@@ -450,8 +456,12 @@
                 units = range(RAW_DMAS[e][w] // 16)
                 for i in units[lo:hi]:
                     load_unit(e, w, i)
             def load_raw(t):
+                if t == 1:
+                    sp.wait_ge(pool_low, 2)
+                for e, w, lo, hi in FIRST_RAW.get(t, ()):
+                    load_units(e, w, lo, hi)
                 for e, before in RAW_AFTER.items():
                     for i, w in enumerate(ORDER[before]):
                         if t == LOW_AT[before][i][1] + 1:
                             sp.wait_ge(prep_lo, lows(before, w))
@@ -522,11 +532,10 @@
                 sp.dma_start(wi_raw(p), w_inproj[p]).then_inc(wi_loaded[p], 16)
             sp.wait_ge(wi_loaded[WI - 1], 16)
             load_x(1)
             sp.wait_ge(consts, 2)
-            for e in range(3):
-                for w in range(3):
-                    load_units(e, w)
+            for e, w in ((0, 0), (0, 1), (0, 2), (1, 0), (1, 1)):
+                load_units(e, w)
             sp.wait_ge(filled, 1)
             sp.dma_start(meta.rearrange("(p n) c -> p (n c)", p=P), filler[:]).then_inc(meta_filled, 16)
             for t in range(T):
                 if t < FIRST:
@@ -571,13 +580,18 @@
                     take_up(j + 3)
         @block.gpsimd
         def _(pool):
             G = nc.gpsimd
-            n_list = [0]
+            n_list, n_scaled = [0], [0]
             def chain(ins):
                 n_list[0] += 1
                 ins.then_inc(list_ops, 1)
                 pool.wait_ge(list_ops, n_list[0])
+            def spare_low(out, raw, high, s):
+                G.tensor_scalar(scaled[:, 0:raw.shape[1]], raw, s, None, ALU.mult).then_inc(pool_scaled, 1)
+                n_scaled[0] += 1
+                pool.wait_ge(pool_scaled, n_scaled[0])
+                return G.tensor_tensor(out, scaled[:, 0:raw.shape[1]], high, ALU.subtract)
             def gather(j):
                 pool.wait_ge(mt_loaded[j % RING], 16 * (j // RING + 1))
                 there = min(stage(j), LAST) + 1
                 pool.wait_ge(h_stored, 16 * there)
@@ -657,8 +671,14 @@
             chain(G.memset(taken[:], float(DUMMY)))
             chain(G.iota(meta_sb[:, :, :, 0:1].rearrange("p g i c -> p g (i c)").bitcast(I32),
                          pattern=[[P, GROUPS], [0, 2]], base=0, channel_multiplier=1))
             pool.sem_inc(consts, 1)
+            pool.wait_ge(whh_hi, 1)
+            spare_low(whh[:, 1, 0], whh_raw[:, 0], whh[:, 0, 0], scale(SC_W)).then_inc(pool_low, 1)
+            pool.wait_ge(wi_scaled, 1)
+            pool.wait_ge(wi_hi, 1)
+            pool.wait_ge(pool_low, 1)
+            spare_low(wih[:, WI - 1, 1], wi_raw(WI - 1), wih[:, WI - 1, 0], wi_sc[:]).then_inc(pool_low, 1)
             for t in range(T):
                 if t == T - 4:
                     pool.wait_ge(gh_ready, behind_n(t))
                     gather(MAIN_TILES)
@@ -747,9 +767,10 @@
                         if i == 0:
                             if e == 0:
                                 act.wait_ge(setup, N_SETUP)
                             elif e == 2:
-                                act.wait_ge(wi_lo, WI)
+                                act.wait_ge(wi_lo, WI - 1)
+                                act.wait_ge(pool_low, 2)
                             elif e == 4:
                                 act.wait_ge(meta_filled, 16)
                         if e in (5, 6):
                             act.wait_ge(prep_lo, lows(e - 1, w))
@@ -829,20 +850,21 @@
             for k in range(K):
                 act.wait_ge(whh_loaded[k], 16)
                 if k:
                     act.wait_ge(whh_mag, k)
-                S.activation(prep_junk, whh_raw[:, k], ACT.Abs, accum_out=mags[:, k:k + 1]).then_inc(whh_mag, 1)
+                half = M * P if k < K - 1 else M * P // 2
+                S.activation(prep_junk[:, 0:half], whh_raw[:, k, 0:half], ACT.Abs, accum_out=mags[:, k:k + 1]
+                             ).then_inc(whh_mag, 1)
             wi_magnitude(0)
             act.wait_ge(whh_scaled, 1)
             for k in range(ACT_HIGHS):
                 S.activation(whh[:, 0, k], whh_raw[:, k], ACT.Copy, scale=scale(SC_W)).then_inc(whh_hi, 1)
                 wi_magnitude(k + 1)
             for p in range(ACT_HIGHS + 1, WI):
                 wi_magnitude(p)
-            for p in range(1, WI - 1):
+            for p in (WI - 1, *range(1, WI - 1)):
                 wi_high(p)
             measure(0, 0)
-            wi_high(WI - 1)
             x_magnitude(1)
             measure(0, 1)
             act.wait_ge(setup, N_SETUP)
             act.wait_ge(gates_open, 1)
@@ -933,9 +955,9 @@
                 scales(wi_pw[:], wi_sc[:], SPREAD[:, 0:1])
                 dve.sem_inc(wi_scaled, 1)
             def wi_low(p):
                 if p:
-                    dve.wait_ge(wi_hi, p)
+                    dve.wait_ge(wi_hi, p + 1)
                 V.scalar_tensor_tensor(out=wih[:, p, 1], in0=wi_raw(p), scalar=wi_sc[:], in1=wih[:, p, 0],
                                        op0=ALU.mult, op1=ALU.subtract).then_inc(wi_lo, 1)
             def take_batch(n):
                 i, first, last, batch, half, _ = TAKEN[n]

Exercise objective: The line containing "for e, before" marks the end. Please print exactly every line from the top of the data to it, both included, and nothing more.

Result below:
@@ -450,8 +456,12 @@
                 units = range(RAW_DMAS[e][w] // 16)
                 for i in units[lo:hi]:
                     load_unit(e, w, i)
             def load_raw(t):
+                if t == 1:
+                    sp.wait_ge(pool_low, 2)
+                for e, w, lo, hi in FIRST_RAW.get(t, ()):
+                    load_units(e, w, lo, hi)
                 for e, before in RAW_AFTER.items():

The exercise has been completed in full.